*** Opening of Given data ***

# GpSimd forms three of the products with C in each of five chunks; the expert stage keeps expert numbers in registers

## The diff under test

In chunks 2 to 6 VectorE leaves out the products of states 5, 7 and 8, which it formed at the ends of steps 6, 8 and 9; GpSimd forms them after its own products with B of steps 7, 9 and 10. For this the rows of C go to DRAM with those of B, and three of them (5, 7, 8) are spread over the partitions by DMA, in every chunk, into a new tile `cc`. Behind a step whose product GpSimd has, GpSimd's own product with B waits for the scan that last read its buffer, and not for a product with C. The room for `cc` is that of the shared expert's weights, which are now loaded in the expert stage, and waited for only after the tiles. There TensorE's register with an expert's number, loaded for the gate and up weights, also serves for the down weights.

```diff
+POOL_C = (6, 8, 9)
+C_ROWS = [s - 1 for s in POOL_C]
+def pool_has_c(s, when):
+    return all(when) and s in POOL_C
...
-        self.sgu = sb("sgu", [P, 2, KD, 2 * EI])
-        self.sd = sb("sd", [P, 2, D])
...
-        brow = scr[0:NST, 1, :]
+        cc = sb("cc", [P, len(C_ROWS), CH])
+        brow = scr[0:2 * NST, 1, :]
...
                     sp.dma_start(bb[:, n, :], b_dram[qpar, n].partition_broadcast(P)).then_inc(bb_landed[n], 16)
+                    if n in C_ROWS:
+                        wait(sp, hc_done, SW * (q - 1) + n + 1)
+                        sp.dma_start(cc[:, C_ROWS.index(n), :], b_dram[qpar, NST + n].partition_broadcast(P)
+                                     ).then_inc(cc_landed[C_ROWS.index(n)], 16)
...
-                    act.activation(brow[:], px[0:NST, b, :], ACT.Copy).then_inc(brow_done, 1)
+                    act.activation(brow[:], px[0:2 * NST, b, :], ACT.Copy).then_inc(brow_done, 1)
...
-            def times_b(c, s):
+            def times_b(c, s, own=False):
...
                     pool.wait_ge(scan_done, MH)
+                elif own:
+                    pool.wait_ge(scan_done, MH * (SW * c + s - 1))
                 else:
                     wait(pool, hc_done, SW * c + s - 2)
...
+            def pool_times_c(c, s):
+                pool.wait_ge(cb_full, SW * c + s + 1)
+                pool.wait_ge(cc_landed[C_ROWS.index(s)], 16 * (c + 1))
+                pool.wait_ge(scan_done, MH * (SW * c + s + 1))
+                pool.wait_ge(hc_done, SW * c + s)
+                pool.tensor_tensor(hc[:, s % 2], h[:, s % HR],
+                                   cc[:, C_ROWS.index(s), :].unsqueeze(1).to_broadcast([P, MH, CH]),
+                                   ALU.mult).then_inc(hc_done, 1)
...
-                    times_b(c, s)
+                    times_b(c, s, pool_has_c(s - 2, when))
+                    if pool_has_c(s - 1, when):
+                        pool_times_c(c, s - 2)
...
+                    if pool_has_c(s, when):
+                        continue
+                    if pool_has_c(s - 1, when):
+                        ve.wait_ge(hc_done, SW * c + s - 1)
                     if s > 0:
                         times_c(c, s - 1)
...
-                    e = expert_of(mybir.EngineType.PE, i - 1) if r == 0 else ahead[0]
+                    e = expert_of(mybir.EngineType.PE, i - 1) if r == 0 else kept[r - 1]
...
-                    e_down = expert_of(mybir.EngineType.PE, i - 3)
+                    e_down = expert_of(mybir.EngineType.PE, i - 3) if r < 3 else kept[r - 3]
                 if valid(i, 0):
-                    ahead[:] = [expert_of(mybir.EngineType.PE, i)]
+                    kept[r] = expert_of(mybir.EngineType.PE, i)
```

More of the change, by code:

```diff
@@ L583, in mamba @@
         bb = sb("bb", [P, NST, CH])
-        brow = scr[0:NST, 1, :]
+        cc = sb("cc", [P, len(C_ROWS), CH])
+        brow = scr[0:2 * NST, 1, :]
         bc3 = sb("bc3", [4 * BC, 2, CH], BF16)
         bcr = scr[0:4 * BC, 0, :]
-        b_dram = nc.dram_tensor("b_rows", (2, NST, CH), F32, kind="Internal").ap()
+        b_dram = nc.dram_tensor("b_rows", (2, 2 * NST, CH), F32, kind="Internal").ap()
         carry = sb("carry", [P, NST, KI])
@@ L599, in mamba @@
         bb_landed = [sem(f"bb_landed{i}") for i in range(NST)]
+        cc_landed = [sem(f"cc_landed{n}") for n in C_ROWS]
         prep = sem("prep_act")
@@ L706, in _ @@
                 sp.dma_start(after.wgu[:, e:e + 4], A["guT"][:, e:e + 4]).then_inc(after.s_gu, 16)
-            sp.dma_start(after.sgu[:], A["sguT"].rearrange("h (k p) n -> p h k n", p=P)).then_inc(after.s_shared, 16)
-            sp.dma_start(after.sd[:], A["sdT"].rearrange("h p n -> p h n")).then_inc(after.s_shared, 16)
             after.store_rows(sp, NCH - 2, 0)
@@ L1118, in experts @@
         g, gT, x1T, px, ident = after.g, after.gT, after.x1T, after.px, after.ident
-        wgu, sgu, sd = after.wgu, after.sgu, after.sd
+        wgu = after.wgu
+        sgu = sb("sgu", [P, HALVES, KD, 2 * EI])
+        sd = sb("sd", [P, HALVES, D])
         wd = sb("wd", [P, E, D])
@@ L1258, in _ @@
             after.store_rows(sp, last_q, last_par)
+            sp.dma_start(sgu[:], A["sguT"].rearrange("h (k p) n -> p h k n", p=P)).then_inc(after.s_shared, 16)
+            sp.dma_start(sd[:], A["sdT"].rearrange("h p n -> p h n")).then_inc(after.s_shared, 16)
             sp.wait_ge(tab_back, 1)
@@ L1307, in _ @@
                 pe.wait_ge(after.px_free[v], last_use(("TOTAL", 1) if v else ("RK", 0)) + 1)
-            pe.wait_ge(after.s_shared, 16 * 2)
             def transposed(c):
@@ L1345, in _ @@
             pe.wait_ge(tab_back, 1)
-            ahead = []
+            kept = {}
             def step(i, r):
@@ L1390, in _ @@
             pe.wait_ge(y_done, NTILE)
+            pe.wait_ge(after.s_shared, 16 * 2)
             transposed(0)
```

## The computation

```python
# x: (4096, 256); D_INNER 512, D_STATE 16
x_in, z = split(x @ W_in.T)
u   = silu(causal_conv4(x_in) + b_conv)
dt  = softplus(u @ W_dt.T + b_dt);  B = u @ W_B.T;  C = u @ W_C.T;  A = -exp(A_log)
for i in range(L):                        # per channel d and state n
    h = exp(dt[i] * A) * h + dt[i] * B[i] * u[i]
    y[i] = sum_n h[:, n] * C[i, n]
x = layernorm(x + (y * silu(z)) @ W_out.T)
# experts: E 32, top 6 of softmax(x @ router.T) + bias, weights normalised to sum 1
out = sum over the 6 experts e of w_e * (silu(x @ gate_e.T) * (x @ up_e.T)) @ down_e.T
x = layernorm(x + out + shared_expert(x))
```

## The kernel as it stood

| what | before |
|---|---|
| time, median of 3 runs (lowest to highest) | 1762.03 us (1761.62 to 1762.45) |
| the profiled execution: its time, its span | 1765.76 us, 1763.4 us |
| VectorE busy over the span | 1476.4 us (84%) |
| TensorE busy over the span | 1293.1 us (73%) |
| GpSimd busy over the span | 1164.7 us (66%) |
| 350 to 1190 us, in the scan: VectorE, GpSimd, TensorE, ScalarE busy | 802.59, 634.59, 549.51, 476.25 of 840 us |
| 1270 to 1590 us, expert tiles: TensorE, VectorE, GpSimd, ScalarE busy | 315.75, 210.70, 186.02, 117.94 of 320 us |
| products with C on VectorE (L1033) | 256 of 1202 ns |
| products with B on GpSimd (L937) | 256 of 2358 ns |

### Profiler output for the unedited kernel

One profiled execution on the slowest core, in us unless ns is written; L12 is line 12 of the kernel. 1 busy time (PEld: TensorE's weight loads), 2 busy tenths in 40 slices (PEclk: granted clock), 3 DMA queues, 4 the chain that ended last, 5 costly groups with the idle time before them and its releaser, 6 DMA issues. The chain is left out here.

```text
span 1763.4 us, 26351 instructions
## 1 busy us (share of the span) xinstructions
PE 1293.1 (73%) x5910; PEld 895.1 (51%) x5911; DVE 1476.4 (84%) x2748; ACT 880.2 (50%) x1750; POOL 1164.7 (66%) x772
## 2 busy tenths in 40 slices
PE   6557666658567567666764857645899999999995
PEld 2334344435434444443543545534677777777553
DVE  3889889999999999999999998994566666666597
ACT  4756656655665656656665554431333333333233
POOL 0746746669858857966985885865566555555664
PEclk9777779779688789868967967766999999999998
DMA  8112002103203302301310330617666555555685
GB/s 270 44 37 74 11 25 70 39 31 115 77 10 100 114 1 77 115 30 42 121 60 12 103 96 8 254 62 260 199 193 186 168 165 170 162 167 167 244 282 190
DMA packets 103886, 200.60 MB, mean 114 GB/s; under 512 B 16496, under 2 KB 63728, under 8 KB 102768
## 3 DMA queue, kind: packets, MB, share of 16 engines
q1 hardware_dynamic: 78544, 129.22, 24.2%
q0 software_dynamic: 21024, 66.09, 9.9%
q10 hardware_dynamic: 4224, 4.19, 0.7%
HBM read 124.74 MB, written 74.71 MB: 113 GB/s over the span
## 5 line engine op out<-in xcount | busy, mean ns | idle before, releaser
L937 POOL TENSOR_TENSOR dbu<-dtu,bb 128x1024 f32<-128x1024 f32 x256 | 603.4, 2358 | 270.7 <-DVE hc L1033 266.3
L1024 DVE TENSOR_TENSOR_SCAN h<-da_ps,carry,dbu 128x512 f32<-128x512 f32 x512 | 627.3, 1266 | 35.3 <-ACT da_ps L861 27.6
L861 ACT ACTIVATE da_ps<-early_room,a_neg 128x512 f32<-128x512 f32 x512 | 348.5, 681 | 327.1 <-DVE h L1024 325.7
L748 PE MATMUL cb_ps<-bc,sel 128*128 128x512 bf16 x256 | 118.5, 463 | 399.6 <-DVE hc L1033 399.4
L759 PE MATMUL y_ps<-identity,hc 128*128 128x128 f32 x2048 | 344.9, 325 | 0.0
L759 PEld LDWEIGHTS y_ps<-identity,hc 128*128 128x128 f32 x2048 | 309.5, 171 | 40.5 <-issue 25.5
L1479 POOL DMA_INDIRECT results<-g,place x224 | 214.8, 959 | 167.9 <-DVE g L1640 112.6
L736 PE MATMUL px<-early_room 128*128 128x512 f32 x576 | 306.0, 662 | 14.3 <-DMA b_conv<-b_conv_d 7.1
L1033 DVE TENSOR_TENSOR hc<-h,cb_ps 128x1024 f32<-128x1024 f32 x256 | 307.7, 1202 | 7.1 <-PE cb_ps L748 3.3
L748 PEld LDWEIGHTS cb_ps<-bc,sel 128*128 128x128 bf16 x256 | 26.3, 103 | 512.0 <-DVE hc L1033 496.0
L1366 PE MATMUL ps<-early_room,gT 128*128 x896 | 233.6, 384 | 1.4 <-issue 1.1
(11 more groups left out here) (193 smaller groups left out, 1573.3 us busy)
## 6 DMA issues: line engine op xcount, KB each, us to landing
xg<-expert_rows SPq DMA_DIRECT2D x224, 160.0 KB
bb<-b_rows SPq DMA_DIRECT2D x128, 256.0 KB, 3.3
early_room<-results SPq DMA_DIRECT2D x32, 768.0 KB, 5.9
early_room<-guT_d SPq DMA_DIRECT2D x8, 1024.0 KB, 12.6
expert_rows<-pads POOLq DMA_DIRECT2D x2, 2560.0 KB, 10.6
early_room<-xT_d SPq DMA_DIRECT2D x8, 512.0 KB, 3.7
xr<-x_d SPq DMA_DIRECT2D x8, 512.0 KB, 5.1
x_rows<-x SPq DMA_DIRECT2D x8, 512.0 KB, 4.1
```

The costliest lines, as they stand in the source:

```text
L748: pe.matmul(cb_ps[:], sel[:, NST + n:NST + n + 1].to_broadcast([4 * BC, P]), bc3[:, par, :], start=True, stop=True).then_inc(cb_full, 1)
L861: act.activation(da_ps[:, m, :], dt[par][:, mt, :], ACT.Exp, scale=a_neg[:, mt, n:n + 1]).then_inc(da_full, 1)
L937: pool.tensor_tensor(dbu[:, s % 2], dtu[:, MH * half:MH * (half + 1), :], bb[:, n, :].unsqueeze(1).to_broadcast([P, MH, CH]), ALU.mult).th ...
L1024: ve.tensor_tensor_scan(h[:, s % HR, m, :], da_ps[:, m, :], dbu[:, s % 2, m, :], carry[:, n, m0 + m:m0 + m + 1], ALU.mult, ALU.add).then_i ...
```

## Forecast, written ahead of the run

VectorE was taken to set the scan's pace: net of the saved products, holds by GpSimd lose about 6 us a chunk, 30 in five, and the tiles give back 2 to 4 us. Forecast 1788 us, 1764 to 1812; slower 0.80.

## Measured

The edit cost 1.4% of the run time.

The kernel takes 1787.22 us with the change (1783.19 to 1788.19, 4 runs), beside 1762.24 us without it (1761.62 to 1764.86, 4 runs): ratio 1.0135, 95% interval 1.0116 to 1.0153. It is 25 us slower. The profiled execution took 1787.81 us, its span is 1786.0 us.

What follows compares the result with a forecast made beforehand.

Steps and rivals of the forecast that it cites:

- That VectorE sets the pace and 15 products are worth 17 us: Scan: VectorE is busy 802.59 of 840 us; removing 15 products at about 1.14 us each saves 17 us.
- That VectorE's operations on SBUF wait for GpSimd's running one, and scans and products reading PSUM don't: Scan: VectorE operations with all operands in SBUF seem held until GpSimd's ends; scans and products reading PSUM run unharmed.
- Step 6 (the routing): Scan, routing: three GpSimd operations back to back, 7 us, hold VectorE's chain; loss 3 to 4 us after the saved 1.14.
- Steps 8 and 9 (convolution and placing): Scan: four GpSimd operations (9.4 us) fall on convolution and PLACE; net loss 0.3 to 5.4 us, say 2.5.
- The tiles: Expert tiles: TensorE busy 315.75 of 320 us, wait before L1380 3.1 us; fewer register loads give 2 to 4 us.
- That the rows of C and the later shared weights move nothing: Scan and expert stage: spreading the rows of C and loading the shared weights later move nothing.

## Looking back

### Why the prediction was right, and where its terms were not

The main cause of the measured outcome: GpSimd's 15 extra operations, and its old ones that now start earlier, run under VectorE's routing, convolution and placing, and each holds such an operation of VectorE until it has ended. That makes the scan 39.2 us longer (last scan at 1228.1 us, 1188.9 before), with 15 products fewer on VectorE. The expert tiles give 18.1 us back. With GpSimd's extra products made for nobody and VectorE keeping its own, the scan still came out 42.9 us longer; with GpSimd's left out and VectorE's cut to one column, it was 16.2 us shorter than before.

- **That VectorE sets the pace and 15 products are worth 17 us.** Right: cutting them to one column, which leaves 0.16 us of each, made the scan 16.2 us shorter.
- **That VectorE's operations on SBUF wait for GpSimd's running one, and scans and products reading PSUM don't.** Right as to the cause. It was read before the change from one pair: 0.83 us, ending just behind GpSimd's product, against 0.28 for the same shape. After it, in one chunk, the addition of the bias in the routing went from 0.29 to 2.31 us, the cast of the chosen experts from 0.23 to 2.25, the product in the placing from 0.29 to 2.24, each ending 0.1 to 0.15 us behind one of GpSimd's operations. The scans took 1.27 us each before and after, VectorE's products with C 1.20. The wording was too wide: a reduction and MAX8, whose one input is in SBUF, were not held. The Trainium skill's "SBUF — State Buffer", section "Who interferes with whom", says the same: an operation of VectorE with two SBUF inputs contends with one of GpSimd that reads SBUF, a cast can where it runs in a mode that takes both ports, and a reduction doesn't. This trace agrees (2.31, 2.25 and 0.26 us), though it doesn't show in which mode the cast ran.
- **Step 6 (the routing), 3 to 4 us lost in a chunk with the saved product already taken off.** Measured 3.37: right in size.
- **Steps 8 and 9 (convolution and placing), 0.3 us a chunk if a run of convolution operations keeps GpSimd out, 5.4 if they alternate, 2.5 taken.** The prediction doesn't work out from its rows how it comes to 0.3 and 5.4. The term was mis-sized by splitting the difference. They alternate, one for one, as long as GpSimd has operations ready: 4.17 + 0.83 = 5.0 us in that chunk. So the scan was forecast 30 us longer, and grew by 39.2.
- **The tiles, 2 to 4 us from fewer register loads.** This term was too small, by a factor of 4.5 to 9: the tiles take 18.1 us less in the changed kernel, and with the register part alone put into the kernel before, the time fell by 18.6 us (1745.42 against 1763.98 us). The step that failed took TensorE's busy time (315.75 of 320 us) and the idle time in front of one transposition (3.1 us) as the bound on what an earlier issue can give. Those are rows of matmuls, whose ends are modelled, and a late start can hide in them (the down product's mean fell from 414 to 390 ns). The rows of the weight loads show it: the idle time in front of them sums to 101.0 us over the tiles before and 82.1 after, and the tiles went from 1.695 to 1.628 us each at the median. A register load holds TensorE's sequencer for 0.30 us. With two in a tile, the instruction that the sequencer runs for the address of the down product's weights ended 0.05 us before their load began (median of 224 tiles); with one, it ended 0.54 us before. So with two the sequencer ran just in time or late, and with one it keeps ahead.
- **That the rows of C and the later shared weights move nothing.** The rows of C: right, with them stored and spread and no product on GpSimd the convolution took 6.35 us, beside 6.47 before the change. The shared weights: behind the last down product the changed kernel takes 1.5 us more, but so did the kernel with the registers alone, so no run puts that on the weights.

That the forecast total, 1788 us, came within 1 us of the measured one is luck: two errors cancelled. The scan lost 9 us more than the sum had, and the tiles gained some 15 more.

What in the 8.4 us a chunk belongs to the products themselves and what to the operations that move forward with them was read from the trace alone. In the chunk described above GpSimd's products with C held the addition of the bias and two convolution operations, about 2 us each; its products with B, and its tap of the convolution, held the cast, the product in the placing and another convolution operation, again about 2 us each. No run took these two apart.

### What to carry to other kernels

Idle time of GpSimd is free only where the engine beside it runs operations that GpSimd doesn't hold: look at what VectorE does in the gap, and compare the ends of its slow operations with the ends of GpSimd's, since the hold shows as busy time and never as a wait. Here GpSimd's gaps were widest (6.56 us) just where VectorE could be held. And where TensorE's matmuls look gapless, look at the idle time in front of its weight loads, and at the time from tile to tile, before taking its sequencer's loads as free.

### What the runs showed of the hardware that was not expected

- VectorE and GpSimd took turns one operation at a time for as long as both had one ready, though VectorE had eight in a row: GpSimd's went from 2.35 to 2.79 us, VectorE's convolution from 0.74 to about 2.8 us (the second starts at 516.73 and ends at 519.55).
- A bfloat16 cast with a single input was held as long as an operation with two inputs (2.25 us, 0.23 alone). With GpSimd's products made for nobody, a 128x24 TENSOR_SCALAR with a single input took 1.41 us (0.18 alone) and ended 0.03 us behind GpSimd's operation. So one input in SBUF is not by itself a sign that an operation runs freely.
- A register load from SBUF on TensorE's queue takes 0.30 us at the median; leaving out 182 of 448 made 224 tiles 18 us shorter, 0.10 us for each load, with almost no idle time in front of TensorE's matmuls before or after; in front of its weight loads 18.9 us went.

*** Close of Given data ***

Look through the data above for the string "results" and copy every line where it appears.

▶ _Reply_
L1479 POOL DMA_INDIRECT results<-g,place x224 | 214.8, 959 | 167.9 <-DVE g L1640 112.6
early_room<-results SPq DMA_DIRECT2D x32, 768.0 KB, 5.9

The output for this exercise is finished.